High-Stakes Public AI and Institutional Accountability
Auditing public-sector AI systems to identify asymmetries in accountability, ensuring institutional transparency aligns with the lived experiences of those subject to algorithmic decisions.
Outcome
FAccT 26, CanadianAI 26, CHI 25, and Submitted
Overview
As governments increasingly adopt AI for essential services like immigration, housing, education, and social welfare, this project investigates the growing gap between institutional accountability claims and the lived experiences of those subject to algorithmic decisions.
Approach
We conduct ethnographic case studies (e.g., Toronto’s homelessness services) and analyze institutional documentation, such as public AI registers and Algorithmic Impact Assessments from the Government of Canada. This project seeks to understand how accountability is represented. Simultaneously, we analyze interviews with the frontline workers and the peer discourse on online platforms to understand how individuals, who enforce or experience those algorithmic decisions, collectively sense-make and respond to opaque system outcomes.
Key Contributions
Our work identifies “bureaucratic silences” in official registers, where technical descriptions overlook the sociotechnical context of high-stakes systems.

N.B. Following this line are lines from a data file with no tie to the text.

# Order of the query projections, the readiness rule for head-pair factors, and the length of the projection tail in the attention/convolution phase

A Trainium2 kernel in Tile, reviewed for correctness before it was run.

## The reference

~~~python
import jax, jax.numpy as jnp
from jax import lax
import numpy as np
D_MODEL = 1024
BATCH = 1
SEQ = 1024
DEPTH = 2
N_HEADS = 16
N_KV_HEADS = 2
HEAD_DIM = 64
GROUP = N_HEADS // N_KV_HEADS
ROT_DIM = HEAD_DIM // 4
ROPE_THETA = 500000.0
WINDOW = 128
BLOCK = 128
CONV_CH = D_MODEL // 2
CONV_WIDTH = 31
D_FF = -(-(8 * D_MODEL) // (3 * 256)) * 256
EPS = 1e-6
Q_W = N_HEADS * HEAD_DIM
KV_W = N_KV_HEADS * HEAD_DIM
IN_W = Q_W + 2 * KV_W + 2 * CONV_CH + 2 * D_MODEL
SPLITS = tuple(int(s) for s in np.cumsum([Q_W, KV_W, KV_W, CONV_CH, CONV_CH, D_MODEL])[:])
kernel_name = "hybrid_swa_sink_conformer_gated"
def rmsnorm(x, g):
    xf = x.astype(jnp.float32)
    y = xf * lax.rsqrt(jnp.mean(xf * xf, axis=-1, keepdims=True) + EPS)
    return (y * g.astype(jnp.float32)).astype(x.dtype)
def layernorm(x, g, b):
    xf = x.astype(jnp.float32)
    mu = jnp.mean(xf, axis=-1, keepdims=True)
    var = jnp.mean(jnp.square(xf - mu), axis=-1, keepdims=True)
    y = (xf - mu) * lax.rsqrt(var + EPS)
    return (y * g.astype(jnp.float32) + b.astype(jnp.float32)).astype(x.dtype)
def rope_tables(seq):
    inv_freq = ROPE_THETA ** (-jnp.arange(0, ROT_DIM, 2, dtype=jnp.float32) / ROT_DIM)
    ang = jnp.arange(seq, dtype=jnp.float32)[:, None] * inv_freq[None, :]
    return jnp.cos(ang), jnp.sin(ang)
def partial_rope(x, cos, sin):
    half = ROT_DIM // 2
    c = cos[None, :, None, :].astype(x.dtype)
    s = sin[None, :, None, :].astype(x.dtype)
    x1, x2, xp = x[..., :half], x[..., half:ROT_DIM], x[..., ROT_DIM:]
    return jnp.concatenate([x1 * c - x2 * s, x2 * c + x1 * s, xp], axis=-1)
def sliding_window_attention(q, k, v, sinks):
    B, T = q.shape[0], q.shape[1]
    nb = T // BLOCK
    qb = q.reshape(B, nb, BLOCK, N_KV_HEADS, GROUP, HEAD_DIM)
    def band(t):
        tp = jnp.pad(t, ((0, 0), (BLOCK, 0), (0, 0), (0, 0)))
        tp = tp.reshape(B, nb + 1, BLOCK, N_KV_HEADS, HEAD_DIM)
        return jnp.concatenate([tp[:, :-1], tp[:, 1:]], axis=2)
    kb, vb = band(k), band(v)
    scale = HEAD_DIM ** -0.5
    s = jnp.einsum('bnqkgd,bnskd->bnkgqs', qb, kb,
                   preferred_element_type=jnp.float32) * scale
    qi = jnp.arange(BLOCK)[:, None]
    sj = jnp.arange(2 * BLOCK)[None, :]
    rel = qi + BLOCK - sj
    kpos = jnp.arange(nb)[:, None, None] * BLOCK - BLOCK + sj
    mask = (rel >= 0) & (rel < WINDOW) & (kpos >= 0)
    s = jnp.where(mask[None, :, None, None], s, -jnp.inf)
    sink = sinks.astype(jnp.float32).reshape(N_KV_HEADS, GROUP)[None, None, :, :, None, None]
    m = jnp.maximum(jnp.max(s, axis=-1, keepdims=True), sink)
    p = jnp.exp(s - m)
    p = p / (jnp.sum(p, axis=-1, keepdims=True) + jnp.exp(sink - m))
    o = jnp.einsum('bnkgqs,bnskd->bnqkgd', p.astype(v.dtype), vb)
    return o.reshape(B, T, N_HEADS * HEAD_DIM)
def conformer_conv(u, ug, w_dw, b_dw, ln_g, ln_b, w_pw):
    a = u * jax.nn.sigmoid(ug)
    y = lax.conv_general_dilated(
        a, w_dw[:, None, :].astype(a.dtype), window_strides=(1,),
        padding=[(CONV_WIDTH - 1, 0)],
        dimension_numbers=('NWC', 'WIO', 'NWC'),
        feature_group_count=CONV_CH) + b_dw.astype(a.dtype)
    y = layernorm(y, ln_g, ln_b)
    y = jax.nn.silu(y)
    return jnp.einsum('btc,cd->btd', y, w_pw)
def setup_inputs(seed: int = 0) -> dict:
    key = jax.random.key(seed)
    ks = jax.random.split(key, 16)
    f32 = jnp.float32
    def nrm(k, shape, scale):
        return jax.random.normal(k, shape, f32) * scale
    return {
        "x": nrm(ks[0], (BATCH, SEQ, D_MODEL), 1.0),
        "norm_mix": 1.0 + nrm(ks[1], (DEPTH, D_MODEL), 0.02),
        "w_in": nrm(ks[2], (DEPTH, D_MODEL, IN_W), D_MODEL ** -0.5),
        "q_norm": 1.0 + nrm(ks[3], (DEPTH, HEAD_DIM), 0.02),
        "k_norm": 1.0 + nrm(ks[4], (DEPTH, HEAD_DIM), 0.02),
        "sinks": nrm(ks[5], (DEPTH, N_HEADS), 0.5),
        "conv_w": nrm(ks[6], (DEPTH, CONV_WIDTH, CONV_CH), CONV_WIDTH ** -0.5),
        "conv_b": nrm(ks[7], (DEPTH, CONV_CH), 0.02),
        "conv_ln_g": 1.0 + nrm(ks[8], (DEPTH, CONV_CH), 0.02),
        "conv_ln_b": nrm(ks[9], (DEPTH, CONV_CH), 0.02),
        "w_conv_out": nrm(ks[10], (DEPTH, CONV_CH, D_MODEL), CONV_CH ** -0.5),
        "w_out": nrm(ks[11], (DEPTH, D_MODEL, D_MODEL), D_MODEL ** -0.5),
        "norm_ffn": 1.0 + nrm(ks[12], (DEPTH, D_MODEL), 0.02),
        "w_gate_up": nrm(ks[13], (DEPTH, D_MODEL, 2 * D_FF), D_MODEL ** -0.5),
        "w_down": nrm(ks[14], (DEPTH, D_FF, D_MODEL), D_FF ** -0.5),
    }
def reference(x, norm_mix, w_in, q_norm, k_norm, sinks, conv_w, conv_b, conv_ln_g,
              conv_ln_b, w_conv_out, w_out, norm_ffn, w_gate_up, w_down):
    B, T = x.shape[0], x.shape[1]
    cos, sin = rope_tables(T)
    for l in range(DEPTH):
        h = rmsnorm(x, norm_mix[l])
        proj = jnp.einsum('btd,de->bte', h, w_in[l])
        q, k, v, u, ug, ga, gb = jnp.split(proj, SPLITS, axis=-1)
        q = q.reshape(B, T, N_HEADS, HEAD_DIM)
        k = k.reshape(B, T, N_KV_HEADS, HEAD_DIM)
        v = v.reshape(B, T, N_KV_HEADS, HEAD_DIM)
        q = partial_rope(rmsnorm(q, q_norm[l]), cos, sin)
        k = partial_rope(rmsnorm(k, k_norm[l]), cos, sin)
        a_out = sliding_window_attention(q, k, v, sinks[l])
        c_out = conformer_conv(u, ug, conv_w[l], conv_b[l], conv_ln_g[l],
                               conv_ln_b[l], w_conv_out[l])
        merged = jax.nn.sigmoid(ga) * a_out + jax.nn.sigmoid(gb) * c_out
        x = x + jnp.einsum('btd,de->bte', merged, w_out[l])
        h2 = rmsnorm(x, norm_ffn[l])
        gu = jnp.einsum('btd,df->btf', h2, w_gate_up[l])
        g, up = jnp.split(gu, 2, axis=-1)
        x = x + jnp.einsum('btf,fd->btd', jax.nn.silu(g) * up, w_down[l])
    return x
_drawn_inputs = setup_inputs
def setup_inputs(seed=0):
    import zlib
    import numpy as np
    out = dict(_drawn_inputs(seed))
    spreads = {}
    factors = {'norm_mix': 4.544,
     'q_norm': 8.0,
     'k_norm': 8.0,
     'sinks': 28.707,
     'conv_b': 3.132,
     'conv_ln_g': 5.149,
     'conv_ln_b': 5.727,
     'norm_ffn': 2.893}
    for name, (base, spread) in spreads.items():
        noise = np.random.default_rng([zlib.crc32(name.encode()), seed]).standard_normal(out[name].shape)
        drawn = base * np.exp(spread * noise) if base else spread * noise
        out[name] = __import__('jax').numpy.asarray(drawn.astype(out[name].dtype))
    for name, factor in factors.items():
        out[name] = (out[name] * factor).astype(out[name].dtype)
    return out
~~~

We identified a “transnational asymmetry” in public sector AI systems that fails to account for how systems are experienced by individuals situated across or coming from different geopolitical locations. We have documented how algorithms can flatten context-rich inputs, leading to a reductionist “datafication” that complicates frontline support. These findings refit accountability as a distributed experiential phenomenon rather than just a procedural one.